Task directions = Copy each line below that includes "xcount".

=== Data to process ===

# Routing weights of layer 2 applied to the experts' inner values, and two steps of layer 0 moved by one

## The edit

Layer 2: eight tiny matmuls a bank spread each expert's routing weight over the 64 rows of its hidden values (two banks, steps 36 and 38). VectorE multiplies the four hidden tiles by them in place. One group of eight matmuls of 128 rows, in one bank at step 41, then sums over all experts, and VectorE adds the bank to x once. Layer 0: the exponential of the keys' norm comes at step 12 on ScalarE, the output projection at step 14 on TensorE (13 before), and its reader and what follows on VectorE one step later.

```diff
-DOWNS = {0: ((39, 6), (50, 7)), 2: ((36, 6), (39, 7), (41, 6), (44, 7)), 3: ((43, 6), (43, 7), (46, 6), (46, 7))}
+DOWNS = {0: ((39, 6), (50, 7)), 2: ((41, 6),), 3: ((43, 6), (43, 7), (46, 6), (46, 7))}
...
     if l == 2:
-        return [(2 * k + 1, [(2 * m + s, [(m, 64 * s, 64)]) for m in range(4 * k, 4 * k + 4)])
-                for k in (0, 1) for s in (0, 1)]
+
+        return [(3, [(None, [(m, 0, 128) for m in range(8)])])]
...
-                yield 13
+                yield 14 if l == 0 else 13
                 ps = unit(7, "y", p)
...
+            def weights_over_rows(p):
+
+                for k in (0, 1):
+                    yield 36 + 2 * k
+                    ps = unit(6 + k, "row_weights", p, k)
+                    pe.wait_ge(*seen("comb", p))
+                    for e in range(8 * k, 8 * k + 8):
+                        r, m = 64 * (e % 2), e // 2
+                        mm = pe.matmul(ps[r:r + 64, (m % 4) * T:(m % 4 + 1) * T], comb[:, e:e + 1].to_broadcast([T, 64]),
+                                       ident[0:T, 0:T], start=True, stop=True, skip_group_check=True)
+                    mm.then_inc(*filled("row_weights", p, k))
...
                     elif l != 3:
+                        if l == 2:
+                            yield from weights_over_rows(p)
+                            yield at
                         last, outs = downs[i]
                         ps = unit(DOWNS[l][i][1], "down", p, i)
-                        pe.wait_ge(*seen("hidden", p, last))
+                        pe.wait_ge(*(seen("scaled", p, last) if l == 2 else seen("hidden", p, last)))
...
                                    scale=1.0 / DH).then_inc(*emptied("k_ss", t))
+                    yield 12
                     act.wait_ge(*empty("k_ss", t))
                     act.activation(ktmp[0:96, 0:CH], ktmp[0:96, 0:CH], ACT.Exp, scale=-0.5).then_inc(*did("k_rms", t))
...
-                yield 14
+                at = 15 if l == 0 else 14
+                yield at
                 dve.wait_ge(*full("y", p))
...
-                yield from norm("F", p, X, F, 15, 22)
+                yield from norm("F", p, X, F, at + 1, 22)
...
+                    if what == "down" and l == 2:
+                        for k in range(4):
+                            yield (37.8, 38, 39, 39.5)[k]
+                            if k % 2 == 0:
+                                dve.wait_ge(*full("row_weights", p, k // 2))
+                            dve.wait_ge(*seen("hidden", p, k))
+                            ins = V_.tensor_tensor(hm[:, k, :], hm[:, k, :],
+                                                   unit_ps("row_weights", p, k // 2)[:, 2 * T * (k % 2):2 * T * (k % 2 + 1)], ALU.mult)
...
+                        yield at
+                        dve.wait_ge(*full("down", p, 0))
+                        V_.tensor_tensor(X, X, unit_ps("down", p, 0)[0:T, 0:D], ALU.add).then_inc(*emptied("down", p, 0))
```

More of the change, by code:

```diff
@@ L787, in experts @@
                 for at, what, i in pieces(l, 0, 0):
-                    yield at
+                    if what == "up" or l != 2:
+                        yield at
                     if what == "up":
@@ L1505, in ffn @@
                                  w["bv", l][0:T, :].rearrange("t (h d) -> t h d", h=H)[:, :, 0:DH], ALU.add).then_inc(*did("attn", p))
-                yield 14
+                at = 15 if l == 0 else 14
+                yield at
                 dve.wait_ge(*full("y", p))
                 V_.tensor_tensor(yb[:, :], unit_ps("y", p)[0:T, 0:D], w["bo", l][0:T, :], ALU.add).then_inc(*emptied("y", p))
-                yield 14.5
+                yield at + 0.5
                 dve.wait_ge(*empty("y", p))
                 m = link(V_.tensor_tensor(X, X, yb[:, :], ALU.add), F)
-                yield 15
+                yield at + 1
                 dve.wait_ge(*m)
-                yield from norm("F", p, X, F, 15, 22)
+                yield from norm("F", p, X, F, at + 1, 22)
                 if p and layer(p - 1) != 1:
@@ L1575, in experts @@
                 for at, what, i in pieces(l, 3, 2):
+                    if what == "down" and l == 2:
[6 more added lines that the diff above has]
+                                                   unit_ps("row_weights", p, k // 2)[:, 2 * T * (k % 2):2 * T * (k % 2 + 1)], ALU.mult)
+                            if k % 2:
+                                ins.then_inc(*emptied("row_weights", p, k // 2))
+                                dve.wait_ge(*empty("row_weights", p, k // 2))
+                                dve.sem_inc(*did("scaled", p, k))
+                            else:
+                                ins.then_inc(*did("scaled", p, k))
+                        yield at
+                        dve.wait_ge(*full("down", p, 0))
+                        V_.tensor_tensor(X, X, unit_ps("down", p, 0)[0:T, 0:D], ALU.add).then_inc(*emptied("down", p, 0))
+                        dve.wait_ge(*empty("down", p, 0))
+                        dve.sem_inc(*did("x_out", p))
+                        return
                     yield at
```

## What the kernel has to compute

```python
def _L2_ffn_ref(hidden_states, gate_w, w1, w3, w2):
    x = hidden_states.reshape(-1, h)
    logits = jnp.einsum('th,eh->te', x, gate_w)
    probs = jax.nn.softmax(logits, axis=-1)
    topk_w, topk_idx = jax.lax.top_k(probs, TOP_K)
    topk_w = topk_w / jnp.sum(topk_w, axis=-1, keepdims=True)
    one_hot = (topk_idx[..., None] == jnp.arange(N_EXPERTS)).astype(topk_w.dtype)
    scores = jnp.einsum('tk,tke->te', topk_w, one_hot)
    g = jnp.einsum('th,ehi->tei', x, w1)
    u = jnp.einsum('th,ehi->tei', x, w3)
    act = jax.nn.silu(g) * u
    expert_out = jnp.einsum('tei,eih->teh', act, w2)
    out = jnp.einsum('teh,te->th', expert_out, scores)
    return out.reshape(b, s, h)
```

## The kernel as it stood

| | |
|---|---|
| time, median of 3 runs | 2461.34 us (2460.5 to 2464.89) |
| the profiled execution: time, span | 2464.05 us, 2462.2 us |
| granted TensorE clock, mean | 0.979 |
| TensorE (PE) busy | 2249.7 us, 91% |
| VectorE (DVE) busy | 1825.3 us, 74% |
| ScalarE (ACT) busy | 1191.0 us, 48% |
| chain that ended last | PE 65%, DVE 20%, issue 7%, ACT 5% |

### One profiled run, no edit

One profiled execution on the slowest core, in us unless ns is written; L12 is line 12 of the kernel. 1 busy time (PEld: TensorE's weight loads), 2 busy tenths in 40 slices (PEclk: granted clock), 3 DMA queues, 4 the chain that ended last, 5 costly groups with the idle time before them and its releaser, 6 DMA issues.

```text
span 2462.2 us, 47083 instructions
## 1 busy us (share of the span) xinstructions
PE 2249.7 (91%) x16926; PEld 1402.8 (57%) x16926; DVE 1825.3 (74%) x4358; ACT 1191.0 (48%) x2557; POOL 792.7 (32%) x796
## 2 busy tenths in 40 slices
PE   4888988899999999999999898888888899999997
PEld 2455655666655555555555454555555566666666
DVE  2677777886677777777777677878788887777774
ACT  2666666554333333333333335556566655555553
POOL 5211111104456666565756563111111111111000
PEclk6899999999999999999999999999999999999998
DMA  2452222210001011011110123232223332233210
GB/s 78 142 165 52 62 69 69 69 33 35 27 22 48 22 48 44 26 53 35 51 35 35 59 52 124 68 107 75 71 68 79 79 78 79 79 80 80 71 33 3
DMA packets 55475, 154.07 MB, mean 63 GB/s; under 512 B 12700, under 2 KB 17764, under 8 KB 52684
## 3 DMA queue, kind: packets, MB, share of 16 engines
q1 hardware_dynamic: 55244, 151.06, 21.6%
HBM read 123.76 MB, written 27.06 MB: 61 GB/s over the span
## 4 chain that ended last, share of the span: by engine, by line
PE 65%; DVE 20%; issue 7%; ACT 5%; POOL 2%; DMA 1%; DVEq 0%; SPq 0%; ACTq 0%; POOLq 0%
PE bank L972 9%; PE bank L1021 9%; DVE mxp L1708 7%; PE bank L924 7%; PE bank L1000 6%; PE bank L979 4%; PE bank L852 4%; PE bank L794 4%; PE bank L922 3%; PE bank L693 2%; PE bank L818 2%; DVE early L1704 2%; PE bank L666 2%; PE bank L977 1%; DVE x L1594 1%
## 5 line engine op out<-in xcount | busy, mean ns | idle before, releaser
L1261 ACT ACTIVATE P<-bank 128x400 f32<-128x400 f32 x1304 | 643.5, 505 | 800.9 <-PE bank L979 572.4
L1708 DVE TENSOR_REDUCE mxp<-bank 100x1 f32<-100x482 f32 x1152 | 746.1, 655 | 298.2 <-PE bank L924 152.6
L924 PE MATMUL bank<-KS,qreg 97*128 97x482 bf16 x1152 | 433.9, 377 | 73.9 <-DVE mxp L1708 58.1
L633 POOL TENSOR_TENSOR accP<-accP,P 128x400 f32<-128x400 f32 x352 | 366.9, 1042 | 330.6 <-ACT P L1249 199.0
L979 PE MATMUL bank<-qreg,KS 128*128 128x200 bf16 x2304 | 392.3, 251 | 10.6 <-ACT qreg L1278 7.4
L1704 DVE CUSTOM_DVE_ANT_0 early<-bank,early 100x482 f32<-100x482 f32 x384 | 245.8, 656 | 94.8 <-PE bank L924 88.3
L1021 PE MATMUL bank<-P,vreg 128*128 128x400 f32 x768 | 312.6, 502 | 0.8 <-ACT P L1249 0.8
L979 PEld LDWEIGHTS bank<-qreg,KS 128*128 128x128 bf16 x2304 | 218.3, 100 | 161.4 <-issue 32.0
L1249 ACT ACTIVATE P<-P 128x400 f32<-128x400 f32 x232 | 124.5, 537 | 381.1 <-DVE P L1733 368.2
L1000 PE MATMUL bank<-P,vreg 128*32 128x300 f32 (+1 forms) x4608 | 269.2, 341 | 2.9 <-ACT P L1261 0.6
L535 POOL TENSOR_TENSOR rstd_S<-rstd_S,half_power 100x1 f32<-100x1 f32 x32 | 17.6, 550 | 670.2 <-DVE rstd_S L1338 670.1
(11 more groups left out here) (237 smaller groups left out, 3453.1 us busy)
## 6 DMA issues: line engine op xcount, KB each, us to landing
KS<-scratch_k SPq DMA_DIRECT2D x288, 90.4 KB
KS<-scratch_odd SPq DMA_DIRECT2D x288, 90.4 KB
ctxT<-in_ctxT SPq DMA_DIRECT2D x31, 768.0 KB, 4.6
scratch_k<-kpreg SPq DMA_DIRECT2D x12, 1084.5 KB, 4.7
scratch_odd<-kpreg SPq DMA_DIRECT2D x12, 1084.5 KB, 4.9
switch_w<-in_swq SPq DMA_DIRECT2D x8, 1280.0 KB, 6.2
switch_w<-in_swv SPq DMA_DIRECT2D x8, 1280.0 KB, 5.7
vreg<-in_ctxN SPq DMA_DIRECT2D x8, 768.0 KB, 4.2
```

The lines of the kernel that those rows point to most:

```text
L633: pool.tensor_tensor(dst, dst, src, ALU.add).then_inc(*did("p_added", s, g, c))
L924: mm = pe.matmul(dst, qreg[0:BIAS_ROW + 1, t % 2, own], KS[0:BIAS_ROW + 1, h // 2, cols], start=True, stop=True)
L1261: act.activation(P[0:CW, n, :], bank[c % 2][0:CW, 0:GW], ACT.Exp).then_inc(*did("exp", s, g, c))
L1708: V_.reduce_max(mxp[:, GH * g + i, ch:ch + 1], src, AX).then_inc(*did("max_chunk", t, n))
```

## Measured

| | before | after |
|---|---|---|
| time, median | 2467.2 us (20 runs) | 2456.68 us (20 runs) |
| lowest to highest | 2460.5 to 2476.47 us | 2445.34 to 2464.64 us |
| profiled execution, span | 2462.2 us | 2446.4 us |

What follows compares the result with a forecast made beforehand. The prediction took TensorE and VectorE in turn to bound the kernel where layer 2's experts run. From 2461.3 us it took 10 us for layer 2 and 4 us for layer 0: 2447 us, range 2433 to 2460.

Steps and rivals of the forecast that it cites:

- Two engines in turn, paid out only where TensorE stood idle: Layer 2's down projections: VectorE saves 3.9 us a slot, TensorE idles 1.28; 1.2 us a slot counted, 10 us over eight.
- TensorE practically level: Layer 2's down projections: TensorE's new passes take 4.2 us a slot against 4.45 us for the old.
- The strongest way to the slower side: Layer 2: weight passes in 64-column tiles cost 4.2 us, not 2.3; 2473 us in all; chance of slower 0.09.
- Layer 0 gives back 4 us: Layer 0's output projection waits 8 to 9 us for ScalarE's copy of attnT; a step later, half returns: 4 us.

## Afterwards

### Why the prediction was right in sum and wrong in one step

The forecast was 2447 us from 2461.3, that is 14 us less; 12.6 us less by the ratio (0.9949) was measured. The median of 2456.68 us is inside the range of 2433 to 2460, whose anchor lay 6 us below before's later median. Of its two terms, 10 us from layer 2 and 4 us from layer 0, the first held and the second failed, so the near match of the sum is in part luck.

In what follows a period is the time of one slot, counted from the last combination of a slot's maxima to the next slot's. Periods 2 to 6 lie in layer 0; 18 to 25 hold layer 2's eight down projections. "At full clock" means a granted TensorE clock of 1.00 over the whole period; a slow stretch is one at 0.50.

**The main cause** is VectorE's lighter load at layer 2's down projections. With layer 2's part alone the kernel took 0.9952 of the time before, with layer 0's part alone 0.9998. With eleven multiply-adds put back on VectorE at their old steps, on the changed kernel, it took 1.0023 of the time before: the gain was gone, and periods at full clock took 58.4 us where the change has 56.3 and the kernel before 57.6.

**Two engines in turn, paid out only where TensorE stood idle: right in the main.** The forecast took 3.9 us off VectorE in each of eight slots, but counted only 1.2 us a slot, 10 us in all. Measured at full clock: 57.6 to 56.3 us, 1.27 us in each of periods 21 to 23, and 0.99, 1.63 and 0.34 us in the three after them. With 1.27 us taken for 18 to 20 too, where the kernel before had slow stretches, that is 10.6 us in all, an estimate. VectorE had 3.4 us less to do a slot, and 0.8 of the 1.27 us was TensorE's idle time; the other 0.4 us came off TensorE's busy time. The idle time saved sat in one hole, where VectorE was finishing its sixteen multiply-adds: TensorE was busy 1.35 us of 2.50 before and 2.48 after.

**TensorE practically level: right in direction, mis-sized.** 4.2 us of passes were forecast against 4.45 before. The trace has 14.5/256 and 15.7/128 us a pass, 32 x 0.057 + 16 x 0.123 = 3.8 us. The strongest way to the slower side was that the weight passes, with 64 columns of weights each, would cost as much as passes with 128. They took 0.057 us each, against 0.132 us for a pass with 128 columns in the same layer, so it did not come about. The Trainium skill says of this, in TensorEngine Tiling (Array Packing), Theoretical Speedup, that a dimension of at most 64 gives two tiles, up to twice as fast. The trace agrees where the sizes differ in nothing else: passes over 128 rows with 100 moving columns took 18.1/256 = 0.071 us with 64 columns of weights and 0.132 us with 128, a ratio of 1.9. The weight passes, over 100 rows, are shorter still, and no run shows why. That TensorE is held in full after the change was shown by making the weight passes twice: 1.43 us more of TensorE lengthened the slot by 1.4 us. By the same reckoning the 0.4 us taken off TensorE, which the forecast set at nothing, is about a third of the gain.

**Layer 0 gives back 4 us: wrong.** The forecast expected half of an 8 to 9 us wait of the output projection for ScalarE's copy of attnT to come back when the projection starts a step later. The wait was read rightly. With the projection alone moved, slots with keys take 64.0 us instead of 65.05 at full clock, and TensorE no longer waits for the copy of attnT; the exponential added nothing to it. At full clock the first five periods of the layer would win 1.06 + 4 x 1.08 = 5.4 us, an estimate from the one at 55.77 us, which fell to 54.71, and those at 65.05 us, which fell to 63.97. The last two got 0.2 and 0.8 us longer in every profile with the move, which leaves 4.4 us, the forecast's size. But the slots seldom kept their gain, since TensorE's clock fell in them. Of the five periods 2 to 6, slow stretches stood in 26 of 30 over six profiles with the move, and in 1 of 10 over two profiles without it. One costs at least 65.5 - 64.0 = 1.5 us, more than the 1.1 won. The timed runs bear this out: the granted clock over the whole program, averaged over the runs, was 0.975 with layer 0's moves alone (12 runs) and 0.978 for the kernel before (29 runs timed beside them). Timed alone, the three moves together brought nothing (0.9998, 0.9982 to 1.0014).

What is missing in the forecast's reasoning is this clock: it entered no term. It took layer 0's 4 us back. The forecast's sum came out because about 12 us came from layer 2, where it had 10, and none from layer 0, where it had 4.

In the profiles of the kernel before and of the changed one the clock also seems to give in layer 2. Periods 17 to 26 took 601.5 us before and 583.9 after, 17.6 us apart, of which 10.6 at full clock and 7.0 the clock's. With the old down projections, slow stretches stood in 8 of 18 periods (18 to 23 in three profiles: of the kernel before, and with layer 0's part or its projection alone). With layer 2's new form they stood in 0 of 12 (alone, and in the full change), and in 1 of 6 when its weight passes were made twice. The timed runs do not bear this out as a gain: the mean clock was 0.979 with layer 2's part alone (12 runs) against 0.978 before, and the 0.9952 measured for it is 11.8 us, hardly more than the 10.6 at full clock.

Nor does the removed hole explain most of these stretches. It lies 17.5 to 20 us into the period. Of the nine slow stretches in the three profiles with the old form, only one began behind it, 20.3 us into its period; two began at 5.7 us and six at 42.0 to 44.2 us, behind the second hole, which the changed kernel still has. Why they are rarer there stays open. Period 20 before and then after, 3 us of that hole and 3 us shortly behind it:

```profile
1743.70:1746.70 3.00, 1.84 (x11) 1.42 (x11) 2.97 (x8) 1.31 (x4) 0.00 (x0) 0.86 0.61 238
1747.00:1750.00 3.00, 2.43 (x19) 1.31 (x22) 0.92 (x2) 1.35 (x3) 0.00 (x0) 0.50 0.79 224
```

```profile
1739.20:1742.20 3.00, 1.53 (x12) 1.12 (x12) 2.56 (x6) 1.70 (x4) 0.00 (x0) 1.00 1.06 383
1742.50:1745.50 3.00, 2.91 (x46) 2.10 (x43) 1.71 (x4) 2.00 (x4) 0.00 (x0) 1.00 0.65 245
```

===
=== Data to process ===

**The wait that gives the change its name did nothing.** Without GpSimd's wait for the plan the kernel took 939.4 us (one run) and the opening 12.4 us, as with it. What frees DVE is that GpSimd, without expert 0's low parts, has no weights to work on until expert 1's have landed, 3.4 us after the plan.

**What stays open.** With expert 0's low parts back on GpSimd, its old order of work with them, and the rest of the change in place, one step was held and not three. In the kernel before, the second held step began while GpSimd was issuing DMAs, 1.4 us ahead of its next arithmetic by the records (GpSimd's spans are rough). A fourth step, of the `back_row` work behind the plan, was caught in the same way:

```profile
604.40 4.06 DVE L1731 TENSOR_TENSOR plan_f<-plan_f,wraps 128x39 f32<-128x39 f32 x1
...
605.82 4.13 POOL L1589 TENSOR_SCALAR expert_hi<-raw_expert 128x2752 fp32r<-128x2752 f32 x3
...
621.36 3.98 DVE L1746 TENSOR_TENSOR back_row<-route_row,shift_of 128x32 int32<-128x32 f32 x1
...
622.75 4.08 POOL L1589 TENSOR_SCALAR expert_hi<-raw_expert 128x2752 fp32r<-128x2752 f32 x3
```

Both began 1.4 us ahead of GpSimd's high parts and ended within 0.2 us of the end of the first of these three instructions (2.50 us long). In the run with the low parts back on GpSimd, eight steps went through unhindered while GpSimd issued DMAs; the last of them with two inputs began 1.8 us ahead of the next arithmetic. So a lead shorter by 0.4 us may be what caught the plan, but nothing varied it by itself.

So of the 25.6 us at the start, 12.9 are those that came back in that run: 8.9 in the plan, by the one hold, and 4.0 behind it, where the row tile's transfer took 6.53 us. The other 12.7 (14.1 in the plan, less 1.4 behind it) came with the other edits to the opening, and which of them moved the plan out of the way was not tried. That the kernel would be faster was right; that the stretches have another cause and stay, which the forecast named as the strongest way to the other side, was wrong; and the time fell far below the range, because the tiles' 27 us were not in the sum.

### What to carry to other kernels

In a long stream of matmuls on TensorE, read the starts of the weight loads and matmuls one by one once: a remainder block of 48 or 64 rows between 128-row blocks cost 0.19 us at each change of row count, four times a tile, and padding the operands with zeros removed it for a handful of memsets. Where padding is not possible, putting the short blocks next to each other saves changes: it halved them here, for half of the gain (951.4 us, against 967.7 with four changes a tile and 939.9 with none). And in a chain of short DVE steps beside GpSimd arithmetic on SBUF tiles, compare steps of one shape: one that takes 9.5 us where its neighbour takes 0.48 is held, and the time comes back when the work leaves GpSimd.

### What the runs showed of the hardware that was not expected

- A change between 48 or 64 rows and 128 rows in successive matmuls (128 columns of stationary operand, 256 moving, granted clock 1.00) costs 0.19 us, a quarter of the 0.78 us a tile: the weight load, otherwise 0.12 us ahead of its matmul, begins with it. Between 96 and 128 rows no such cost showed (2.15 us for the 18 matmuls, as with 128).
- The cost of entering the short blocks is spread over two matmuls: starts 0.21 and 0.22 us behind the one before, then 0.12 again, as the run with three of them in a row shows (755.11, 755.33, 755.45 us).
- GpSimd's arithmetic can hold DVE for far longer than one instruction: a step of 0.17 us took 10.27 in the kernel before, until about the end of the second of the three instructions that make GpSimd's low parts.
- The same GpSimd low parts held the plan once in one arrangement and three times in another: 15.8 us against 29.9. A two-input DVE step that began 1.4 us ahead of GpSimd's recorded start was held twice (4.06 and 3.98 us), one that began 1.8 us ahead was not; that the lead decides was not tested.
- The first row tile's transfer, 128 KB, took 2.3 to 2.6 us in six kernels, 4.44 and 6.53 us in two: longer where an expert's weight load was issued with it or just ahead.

===

Answer to this exercise =
## 5 line engine op out<-in xcount | busy, mean ns | idle before, releaser
## 6 DMA issues: line engine op xcount, KB each, us to landing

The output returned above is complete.